**** Records

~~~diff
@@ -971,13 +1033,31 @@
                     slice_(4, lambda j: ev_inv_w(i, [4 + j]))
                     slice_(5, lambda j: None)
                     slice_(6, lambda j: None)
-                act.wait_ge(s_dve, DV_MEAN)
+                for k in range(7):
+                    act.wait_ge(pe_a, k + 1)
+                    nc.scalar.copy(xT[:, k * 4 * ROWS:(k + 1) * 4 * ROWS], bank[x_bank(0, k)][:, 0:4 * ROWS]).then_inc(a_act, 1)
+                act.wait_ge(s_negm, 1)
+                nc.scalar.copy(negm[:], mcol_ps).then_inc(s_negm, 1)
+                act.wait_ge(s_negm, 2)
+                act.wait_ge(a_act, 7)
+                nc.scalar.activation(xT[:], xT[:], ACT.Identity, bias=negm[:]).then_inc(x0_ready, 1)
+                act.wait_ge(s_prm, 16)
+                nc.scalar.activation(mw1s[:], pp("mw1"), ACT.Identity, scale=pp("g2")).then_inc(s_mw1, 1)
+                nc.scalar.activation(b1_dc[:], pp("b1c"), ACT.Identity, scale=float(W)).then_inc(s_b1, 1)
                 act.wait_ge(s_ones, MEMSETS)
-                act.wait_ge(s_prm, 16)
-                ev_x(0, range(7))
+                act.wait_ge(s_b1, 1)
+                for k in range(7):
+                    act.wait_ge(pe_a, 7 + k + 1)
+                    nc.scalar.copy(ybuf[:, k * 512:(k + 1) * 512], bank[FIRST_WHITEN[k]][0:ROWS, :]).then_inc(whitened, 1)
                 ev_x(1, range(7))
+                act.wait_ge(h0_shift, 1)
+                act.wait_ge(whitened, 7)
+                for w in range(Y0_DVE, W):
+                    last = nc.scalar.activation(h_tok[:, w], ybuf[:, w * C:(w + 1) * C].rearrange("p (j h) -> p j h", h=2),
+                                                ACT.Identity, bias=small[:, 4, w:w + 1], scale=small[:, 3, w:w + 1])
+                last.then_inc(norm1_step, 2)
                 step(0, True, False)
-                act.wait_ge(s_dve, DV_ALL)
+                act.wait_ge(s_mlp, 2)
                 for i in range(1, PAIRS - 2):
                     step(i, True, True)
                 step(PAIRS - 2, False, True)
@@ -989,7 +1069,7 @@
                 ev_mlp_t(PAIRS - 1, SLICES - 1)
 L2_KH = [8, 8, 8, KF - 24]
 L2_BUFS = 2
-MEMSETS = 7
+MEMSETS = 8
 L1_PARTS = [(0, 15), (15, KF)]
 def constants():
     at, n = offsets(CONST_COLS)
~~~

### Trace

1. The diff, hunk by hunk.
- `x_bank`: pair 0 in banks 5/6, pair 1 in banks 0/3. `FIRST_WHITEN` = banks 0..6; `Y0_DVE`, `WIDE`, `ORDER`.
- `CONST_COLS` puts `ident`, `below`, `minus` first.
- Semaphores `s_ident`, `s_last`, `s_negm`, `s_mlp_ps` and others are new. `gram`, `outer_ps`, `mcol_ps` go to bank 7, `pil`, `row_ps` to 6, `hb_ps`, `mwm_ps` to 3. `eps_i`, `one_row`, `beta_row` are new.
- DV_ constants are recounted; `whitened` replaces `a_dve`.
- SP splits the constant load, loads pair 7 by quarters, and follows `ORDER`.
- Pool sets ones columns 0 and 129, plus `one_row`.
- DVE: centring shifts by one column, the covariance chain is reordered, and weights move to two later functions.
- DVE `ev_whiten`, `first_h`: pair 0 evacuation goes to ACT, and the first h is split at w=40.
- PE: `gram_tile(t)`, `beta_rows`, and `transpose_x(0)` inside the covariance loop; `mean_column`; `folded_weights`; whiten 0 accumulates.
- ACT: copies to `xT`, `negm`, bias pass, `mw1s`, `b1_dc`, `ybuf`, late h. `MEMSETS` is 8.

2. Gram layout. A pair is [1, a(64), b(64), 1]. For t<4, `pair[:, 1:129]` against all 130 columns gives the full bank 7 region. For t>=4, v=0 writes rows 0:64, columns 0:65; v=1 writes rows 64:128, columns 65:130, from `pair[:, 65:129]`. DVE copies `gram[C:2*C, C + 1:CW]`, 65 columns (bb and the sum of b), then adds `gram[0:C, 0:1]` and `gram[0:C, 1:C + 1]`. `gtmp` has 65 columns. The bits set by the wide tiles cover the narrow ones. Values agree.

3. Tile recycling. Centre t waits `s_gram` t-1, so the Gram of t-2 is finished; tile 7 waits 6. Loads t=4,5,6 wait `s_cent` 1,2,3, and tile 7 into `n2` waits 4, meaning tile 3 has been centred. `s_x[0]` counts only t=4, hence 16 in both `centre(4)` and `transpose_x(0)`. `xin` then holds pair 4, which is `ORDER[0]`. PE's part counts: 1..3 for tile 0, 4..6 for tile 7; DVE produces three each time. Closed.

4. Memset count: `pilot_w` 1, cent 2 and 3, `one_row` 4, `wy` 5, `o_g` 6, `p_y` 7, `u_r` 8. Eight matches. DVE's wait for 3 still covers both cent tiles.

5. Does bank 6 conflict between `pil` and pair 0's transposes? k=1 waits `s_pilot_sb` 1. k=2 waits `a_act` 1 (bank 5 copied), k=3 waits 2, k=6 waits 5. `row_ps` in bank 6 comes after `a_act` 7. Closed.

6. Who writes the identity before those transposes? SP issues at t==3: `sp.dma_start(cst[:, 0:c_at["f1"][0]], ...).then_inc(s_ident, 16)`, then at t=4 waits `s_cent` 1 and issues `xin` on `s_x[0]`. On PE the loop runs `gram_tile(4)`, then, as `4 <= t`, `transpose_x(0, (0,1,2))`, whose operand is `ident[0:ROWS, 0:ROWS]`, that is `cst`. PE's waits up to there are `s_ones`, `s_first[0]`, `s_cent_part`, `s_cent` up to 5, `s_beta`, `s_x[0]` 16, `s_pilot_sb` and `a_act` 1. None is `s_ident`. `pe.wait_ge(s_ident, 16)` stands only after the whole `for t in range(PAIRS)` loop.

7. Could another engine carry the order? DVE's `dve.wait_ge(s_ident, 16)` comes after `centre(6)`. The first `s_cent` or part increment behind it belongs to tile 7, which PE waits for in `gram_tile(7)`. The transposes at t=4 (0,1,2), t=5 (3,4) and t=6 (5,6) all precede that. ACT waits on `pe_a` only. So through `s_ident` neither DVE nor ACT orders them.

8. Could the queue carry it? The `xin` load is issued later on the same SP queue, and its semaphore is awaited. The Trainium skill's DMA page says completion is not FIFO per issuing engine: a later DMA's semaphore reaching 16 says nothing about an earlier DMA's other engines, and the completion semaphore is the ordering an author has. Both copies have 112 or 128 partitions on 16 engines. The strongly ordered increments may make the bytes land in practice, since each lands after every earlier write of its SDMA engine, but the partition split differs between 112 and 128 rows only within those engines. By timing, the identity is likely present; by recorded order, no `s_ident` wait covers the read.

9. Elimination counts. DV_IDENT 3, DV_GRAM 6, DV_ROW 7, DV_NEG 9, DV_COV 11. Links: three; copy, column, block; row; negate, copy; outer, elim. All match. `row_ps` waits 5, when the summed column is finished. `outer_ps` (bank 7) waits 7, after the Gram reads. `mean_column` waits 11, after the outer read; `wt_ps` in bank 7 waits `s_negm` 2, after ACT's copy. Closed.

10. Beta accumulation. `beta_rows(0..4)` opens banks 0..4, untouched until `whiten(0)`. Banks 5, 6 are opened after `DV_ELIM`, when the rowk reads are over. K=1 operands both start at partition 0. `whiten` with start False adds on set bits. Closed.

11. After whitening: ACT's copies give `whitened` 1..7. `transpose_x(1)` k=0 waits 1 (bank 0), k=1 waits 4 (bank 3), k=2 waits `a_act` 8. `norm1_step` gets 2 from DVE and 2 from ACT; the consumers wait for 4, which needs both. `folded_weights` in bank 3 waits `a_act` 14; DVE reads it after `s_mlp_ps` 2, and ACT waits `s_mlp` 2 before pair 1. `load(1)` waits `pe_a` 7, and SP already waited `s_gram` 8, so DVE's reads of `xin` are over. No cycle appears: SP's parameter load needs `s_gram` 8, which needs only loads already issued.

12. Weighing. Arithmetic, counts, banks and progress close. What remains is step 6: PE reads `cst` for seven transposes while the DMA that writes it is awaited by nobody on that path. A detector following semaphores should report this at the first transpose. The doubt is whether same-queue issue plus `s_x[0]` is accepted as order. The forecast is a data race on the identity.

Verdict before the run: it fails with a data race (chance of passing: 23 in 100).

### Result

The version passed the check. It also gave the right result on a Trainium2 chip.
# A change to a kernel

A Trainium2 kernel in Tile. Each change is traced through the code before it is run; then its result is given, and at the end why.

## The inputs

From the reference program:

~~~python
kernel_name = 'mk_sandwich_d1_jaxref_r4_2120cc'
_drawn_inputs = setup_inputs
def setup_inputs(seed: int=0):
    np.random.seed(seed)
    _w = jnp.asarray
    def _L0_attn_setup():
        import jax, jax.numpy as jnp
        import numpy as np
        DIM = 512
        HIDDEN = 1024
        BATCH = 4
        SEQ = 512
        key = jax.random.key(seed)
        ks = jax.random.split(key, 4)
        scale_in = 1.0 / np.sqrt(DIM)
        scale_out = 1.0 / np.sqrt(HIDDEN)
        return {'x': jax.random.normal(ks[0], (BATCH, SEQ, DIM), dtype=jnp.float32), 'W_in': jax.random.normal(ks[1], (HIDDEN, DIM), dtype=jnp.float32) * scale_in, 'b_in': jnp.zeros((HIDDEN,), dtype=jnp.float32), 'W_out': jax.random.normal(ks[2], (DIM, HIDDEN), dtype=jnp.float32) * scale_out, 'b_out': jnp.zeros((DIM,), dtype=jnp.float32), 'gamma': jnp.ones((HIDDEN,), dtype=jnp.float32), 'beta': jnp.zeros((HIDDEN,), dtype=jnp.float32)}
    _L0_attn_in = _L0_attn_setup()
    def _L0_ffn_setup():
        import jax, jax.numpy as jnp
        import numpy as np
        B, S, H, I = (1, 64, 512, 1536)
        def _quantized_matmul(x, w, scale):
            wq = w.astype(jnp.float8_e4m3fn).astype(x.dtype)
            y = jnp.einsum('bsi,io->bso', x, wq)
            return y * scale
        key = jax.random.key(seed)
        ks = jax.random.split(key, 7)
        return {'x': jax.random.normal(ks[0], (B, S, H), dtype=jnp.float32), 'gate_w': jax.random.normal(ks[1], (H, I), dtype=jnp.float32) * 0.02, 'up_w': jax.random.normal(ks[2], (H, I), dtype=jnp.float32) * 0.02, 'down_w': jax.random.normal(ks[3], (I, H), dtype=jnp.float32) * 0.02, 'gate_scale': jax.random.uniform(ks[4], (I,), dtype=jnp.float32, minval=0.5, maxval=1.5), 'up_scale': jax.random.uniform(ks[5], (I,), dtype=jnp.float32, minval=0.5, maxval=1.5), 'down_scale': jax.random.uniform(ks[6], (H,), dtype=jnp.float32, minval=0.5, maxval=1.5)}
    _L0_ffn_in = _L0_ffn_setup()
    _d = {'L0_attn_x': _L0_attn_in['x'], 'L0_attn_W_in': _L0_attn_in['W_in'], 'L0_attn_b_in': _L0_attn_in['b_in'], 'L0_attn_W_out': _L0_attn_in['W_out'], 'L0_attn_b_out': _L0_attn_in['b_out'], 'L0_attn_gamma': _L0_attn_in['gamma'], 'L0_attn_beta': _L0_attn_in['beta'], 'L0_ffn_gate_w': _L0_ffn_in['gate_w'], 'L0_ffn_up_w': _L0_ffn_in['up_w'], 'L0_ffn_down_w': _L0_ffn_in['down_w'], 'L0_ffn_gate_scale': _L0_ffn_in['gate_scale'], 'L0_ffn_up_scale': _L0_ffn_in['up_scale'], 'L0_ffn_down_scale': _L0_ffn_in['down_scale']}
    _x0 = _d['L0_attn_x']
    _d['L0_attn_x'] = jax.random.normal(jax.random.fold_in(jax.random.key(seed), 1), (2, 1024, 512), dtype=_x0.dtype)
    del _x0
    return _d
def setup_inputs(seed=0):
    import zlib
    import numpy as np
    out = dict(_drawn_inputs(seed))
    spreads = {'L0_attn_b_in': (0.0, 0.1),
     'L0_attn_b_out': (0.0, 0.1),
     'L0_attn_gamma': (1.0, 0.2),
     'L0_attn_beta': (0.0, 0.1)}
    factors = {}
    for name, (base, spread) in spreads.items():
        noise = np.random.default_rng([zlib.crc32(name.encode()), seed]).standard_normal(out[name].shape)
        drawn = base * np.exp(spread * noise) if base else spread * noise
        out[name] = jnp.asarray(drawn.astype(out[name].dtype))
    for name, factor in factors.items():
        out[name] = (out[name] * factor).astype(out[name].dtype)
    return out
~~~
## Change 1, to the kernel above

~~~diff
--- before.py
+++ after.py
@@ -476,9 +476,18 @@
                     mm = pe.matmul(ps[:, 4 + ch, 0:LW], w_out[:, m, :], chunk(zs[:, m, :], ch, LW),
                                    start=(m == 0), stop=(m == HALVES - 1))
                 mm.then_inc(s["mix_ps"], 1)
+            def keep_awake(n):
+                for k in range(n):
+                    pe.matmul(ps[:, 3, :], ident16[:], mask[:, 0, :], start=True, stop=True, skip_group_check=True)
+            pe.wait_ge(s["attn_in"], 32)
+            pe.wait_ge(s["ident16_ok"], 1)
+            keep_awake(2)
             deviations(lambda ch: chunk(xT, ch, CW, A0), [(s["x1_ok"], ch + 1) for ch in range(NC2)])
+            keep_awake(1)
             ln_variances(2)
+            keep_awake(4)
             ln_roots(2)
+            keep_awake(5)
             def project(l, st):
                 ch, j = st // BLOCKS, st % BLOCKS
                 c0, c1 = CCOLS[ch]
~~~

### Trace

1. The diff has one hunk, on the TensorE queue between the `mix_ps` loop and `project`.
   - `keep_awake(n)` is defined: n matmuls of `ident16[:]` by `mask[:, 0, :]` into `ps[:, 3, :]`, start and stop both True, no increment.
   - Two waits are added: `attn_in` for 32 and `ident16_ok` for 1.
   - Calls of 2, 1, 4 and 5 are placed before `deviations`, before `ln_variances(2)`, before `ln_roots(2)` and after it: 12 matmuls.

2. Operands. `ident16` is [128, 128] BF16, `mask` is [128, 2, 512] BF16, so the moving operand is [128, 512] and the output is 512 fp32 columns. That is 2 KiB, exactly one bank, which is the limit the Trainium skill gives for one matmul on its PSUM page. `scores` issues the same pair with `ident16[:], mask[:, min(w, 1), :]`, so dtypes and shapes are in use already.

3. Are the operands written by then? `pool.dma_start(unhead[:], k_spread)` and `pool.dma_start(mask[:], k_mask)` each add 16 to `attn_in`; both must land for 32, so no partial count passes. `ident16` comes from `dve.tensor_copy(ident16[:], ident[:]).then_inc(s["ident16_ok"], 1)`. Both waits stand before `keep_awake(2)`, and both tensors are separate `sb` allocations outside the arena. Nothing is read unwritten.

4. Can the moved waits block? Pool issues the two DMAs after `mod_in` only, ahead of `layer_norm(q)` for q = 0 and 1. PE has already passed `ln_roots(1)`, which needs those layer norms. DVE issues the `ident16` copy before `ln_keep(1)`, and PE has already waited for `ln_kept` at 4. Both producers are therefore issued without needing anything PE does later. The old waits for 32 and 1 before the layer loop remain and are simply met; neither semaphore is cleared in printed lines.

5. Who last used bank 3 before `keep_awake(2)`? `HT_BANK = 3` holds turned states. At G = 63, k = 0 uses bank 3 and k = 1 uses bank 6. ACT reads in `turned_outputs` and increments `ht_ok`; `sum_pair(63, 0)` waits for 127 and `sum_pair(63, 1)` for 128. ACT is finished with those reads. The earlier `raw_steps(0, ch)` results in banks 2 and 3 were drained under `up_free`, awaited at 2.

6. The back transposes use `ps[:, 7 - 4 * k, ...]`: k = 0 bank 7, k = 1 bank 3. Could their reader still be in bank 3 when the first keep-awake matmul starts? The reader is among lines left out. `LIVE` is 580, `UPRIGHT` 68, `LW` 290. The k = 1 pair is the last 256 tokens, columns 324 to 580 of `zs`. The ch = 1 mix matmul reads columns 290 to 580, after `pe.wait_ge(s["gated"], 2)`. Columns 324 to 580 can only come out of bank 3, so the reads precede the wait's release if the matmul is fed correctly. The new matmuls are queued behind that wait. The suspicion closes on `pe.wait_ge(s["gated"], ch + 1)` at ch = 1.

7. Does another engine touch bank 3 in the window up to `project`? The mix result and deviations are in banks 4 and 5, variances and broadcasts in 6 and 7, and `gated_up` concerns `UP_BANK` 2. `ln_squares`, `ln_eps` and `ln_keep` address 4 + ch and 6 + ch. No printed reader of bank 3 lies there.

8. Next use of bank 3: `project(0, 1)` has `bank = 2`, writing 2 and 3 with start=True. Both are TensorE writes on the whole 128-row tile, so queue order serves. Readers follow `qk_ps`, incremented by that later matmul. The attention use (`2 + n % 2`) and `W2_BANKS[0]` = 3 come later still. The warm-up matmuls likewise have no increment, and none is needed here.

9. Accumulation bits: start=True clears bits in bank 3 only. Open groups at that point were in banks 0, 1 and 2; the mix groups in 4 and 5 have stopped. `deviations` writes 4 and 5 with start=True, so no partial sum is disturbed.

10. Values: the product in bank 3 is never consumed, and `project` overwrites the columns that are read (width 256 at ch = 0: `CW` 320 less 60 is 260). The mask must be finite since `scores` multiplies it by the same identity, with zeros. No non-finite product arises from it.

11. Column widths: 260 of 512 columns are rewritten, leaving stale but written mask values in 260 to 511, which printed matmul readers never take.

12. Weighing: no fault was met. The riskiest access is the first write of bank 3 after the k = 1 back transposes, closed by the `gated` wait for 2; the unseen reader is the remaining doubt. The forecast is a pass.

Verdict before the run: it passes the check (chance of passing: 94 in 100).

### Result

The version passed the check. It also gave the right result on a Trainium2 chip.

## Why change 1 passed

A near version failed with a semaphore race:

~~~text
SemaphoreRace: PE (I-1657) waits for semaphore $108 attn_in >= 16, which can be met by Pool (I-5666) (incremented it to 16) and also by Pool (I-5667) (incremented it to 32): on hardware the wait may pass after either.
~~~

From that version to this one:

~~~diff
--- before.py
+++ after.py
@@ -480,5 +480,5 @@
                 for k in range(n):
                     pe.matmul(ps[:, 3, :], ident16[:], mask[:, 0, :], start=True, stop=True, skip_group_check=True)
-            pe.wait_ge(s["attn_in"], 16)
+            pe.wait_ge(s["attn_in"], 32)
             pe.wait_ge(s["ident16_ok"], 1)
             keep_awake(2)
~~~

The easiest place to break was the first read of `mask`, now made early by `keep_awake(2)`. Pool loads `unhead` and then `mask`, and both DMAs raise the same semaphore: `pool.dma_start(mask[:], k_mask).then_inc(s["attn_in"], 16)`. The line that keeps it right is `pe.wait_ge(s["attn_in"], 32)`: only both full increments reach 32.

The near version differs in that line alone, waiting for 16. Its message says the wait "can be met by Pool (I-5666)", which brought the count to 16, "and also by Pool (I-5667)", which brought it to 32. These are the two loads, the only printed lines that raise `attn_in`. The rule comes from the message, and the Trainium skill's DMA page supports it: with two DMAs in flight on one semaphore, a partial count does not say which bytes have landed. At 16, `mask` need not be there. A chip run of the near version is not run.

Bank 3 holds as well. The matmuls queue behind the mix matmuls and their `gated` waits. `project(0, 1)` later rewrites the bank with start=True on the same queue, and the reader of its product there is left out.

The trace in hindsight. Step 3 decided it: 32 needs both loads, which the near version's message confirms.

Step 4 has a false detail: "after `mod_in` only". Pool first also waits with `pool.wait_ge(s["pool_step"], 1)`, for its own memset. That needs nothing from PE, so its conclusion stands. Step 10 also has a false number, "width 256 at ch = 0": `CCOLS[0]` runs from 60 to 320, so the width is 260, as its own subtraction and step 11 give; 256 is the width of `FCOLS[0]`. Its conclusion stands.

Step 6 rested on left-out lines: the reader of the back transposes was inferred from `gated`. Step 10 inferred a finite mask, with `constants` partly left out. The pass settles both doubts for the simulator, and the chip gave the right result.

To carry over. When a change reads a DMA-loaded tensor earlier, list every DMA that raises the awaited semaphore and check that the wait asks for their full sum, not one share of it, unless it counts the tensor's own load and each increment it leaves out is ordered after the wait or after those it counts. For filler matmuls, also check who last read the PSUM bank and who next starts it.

********

__To do__
All lines above containing the string "copies" are to be collected.

__Output for this exercise__
- ACT: copies to `xT`, `negm`, bias pass, `mw1s`, `b1_dc`, `ybuf`, late h. `MEMSETS` is 8.
2. Gram layout. A pair is [1, a(64), b(64), 1]. For t<4, `pair[:, 1:129]` against all 130 columns gives the full bank 7 region. For t>=4, v=0 writes rows 0:64, columns 0:65; v=1 writes rows 64:128, columns 65:130, from `pair[:, 65:129]`. DVE copies `gram[C:2*C, C + 1:CW]`, 65 columns (bb and the sum of b), then adds `gram[0:C, 0:1]` and `gram[0:C, 1:C + 1]`. `gtmp` has 65 columns. The bits set by the wide tiles cover the narrow ones. Values agree.
8. Could the queue carry it? The `xin` load is issued later on the same SP queue, and its semaphore is awaited. The Trainium skill's DMA page says completion is not FIFO per issuing engine: a later DMA's semaphore reaching 16 says nothing about an earlier DMA's other engines, and the completion semaphore is the ordering an author has. Both copies have 112 or 128 partitions on 16 engines. The strongly ordered increments may make the bytes land in practice, since each lands after every earlier write of its SDMA engine, but the partition split differs between 112 and 128 rows only within those engines. By timing, the identity is likely present; by recorded order, no `s_ident` wait covers the read.
11. After whitening: ACT's copies give `whitened` 1..7. `transpose_x(1)` k=0 waits 1 (bank 0), k=1 waits 4 (bank 3), k=2 waits `a_act` 8. `norm1_step` gets 2 from DVE and 2 from ACT; the consumers wait for 4, which needs both. `folded_weights` in bank 3 waits `a_act` 14; DVE reads it after `s_mlp_ps` 2, and ACT waits `s_mlp` 2 before pair 1. `load(1)` waits `pe_a` 7, and SP already waited `s_gram` 8, so DVE's reads of `xin` are over. No cycle appears: SP's parameter load needs `s_gram` 8, which needs only loads already issued.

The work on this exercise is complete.